▶ **WHAT TO DO**
What appears from the first line of the data below through the line containing "2. Space. CHUNK", both included, should be copied exactly, and nothing else.

Stored records:
━━━━━━━━━━━━━━━━━━━━━━━━━━━━━━

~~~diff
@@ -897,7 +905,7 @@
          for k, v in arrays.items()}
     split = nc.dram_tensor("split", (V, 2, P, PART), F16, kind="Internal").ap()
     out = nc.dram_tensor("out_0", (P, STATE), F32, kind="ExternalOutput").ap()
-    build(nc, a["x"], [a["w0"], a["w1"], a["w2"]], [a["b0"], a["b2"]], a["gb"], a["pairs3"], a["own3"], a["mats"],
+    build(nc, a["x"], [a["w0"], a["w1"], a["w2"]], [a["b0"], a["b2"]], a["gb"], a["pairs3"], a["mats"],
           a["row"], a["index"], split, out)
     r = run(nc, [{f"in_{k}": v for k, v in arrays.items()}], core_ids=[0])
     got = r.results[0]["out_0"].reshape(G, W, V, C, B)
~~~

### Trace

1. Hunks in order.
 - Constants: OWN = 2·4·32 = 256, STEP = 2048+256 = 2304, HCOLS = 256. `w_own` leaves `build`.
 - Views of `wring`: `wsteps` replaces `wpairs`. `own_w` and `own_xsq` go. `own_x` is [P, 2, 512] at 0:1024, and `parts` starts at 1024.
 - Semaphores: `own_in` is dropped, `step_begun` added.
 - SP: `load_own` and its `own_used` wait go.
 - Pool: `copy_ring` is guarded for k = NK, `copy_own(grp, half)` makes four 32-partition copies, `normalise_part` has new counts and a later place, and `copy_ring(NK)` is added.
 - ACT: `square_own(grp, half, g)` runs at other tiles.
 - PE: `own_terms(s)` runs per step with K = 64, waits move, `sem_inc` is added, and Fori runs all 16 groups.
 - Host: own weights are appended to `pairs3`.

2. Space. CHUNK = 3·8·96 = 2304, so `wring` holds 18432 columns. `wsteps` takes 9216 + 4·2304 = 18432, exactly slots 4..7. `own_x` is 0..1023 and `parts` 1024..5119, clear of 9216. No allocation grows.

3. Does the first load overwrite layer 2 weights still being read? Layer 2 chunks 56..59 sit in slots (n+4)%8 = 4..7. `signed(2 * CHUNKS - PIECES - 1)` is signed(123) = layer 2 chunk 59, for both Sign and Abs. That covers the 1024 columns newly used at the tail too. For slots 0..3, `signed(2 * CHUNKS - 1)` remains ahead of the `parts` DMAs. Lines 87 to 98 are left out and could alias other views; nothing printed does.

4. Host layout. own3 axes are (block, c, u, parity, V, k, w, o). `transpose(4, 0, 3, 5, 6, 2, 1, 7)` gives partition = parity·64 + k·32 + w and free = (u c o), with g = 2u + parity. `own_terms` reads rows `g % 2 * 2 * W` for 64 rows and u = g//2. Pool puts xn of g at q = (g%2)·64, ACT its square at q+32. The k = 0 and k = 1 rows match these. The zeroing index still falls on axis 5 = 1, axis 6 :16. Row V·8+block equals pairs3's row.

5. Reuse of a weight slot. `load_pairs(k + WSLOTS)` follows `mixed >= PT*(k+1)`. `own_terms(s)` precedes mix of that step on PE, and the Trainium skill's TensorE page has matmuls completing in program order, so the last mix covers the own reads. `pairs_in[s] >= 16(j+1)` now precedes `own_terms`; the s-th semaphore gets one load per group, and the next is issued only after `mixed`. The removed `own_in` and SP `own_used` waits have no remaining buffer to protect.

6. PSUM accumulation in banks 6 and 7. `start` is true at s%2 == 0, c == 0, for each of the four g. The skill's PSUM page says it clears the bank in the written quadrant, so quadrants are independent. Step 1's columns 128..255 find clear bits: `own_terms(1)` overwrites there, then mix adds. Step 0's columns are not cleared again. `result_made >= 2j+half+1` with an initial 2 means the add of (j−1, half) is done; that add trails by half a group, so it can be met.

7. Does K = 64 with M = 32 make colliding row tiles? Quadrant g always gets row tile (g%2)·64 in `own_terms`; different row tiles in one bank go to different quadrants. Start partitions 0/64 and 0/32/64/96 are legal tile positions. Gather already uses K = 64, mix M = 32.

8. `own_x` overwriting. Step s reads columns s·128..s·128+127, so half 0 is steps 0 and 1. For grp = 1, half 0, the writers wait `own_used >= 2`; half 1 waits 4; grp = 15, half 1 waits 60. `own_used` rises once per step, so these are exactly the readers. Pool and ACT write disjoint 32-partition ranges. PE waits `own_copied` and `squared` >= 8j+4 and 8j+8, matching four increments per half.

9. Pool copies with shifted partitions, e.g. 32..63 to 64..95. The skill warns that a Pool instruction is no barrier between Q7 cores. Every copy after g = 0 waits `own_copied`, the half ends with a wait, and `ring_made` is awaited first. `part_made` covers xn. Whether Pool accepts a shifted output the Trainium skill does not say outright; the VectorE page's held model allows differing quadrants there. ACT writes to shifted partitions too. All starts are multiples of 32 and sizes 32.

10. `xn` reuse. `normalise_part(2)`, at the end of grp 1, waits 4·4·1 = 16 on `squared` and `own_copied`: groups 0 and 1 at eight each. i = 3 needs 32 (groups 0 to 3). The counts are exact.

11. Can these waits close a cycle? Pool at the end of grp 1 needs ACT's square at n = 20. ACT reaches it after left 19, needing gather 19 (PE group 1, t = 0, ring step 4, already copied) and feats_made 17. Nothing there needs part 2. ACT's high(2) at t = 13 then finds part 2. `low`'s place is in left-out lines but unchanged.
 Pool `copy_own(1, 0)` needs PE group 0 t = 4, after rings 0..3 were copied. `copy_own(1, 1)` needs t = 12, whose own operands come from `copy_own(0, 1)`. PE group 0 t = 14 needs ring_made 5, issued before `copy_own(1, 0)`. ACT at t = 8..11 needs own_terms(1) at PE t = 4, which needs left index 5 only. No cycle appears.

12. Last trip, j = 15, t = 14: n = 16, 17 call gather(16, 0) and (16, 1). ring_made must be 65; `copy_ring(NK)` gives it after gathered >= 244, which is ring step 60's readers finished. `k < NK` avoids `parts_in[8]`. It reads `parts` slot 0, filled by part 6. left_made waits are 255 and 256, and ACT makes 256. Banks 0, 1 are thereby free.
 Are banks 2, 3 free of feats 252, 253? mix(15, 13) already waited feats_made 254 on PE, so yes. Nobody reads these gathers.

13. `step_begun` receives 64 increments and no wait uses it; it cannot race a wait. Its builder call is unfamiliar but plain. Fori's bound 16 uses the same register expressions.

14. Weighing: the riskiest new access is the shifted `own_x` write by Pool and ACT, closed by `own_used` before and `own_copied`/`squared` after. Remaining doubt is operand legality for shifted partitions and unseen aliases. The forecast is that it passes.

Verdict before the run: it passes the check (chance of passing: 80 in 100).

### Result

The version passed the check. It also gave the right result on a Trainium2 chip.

━━━━━━━━━━━━━━━━━━━━━━━━━━━━━━

▶ **ANSWER SPACE**
~~~diff
@@ -897,7 +905,7 @@
          for k, v in arrays.items()}
     split = nc.dram_tensor("split", (V, 2, P, PART), F16, kind="Internal").ap()
     out = nc.dram_tensor("out_0", (P, STATE), F32, kind="ExternalOutput").ap()
-    build(nc, a["x"], [a["w0"], a["w1"], a["w2"]], [a["b0"], a["b2"]], a["gb"], a["pairs3"], a["own3"], a["mats"],
+    build(nc, a["x"], [a["w0"], a["w1"], a["w2"]], [a["b0"], a["b2"]], a["gb"], a["pairs3"], a["mats"],
           a["row"], a["index"], split, out)
     r = run(nc, [{f"in_{k}": v for k, v in arrays.items()}], core_ids=[0])
     got = r.results[0]["out_0"].reshape(G, W, V, C, B)
~~~

### Trace

1. Hunks in order.
 - Constants: OWN = 2·4·32 = 256, STEP = 2048+256 = 2304, HCOLS = 256. `w_own` leaves `build`.
 - Views of `wring`: `wsteps` replaces `wpairs`. `own_w` and `own_xsq` go. `own_x` is [P, 2, 512] at 0:1024, and `parts` starts at 1024.
 - Semaphores: `own_in` is dropped, `step_begun` added.
 - SP: `load_own` and its `own_used` wait go.
 - Pool: `copy_ring` is guarded for k = NK, `copy_own(grp, half)` makes four 32-partition copies, `normalise_part` has new counts and a later place, and `copy_ring(NK)` is added.
 - ACT: `square_own(grp, half, g)` runs at other tiles.
 - PE: `own_terms(s)` runs per step with K = 64, waits move, `sem_inc` is added, and Fori runs all 16 groups.
 - Host: own weights are appended to `pairs3`.

2. Space. CHUNK = 3·8·96 = 2304, so `wring` holds 18432 columns. `wsteps` takes 9216 + 4·2304 = 18432, exactly slots 4..7. `own_x` is 0..1023 and `parts` 1024..5119, clear of 9216. No allocation grows.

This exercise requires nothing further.